Segment Start: EXCERPTED DATA

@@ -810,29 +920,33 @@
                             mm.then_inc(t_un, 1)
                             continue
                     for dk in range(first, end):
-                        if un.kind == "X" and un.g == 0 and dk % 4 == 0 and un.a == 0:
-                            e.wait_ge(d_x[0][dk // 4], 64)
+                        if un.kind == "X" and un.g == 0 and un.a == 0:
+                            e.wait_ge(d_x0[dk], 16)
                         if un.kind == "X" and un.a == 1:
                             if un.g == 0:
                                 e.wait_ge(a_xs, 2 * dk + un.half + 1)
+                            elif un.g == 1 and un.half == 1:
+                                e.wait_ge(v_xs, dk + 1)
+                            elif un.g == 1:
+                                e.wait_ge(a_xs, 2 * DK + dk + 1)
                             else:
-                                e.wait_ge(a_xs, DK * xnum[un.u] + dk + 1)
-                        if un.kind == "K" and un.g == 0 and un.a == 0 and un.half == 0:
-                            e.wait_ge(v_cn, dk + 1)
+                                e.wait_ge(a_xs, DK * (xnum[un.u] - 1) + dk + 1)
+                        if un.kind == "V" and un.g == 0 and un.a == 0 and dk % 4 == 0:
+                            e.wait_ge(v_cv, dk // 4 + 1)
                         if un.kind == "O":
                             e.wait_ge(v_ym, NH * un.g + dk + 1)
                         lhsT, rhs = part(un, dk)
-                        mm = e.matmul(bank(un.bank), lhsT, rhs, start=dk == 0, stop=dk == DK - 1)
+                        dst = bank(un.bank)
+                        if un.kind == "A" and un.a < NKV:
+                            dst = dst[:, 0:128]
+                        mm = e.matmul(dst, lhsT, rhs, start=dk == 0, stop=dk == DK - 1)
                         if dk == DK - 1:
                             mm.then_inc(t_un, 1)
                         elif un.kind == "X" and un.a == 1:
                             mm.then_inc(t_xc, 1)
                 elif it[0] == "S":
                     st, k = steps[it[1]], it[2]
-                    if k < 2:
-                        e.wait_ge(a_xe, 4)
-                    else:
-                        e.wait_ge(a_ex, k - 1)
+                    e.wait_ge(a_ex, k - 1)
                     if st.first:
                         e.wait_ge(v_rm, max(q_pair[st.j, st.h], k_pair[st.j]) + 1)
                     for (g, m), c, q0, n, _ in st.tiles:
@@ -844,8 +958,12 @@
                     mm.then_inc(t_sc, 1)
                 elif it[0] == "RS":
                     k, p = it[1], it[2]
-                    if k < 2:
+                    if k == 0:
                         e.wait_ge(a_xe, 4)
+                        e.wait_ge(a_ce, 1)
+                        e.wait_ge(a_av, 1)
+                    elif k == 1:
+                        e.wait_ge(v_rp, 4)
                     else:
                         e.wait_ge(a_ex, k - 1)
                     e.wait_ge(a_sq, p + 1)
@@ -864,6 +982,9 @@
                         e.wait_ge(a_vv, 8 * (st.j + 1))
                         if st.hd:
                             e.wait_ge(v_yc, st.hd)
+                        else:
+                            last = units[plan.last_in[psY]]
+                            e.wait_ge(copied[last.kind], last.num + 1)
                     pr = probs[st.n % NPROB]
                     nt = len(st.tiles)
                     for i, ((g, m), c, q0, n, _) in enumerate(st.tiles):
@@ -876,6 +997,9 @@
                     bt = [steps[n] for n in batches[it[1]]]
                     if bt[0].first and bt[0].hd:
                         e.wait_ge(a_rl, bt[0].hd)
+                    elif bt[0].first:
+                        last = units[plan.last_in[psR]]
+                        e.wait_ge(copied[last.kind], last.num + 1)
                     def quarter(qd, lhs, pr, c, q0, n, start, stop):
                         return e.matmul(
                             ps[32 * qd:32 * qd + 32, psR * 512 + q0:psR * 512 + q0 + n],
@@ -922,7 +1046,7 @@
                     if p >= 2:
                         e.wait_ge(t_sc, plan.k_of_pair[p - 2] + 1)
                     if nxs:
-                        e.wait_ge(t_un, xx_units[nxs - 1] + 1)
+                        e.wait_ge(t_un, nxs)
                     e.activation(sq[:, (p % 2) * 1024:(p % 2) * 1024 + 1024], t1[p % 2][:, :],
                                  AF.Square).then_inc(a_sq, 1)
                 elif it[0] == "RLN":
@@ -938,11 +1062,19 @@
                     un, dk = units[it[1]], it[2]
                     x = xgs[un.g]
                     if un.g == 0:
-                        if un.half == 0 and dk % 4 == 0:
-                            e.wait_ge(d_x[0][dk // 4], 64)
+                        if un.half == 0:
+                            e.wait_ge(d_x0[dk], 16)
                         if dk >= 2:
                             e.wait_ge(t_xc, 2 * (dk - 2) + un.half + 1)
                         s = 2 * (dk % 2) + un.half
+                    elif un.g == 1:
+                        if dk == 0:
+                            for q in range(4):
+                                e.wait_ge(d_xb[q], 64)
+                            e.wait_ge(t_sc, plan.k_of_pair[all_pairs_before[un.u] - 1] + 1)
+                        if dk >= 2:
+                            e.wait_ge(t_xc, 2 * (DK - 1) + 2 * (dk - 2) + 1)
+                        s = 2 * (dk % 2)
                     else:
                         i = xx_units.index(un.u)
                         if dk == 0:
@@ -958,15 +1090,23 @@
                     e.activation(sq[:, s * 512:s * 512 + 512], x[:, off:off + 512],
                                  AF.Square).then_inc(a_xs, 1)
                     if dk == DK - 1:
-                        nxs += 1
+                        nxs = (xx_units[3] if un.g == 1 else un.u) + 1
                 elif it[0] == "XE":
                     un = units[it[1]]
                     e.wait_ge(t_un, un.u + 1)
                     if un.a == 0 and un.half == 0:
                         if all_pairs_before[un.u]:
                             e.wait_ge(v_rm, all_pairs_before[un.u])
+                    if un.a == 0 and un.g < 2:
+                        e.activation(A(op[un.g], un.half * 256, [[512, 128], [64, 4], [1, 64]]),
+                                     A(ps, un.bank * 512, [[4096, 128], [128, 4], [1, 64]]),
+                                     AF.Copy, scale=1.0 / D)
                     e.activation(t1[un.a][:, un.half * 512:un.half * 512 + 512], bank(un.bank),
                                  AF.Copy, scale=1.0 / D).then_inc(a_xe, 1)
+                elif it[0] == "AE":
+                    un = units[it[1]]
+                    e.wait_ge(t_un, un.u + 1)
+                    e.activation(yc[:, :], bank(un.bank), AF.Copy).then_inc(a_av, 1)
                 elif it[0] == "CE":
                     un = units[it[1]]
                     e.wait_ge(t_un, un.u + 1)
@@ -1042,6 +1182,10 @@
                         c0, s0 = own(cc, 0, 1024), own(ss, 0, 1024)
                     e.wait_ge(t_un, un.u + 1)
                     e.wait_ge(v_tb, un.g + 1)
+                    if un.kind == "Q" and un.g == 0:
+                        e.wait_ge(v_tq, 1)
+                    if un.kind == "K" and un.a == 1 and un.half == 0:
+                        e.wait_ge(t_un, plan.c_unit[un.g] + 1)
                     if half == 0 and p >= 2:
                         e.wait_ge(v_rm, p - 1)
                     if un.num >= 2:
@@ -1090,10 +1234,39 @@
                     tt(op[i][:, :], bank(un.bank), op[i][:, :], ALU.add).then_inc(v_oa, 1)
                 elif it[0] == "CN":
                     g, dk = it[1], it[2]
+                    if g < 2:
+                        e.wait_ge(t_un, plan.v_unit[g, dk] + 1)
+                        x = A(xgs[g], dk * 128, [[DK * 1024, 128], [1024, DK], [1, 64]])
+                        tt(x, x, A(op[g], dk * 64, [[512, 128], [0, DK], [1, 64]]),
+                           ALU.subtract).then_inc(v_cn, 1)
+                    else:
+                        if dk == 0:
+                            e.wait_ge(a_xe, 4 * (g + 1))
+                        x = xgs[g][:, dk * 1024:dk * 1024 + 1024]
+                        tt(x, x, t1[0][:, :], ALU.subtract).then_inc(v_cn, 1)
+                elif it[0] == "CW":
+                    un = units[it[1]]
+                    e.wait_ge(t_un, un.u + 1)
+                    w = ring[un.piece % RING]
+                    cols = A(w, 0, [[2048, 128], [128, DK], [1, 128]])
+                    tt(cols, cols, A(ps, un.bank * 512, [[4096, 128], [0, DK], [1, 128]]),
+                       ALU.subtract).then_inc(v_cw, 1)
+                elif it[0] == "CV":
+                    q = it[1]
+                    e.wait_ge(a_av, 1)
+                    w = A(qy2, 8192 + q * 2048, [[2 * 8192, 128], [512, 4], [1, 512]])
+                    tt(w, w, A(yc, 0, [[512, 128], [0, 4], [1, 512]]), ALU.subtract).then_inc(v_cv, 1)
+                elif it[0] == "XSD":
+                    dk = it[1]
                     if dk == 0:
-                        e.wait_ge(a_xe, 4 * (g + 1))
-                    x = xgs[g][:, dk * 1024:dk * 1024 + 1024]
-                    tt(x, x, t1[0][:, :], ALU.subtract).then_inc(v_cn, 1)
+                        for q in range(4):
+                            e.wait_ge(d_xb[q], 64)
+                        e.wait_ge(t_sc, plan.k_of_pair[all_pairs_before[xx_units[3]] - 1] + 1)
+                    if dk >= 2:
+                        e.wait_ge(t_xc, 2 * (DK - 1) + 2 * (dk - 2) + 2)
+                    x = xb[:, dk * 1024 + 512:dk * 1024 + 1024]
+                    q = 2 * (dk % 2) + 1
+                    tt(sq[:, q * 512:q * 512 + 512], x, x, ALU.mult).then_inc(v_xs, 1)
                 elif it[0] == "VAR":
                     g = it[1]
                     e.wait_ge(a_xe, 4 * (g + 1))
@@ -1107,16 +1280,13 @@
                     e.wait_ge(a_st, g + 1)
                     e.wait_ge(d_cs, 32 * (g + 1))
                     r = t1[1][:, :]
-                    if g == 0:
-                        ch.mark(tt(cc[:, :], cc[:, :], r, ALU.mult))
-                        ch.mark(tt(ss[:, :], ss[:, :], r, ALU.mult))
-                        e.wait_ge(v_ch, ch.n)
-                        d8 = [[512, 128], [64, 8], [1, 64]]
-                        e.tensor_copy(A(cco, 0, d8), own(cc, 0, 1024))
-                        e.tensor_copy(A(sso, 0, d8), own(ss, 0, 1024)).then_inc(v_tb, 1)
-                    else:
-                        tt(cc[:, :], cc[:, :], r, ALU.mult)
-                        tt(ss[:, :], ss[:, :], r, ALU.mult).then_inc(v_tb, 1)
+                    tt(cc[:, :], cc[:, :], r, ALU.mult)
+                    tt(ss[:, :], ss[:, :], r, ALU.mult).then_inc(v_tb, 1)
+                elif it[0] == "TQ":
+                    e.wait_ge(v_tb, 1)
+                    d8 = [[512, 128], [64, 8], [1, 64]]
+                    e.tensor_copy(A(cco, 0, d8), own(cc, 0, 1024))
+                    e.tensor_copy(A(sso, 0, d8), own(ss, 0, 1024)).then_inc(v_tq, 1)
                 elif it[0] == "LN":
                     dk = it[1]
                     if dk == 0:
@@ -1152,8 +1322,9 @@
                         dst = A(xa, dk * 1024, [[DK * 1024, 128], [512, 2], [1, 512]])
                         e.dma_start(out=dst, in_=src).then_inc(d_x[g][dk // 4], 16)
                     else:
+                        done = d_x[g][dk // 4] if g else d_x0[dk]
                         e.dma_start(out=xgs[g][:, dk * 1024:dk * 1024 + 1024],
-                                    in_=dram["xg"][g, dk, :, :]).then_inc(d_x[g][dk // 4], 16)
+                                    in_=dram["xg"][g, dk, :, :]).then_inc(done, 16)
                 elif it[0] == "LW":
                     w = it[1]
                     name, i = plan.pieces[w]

Segment End: EXCERPTED DATA

=== EXERCISE INSTRUCTIONS ===
Please find every line in the records above that holds the word "stop" and copy it.

=== TASK SOLUTION ===
-                        mm = e.matmul(bank(un.bank), lhsT, rhs, start=dk == 0, stop=dk == DK - 1)
+                        mm = e.matmul(dst, lhsT, rhs, start=dk == 0, stop=dk == DK - 1)
                     def quarter(qd, lhs, pr, c, q0, n, start, stop):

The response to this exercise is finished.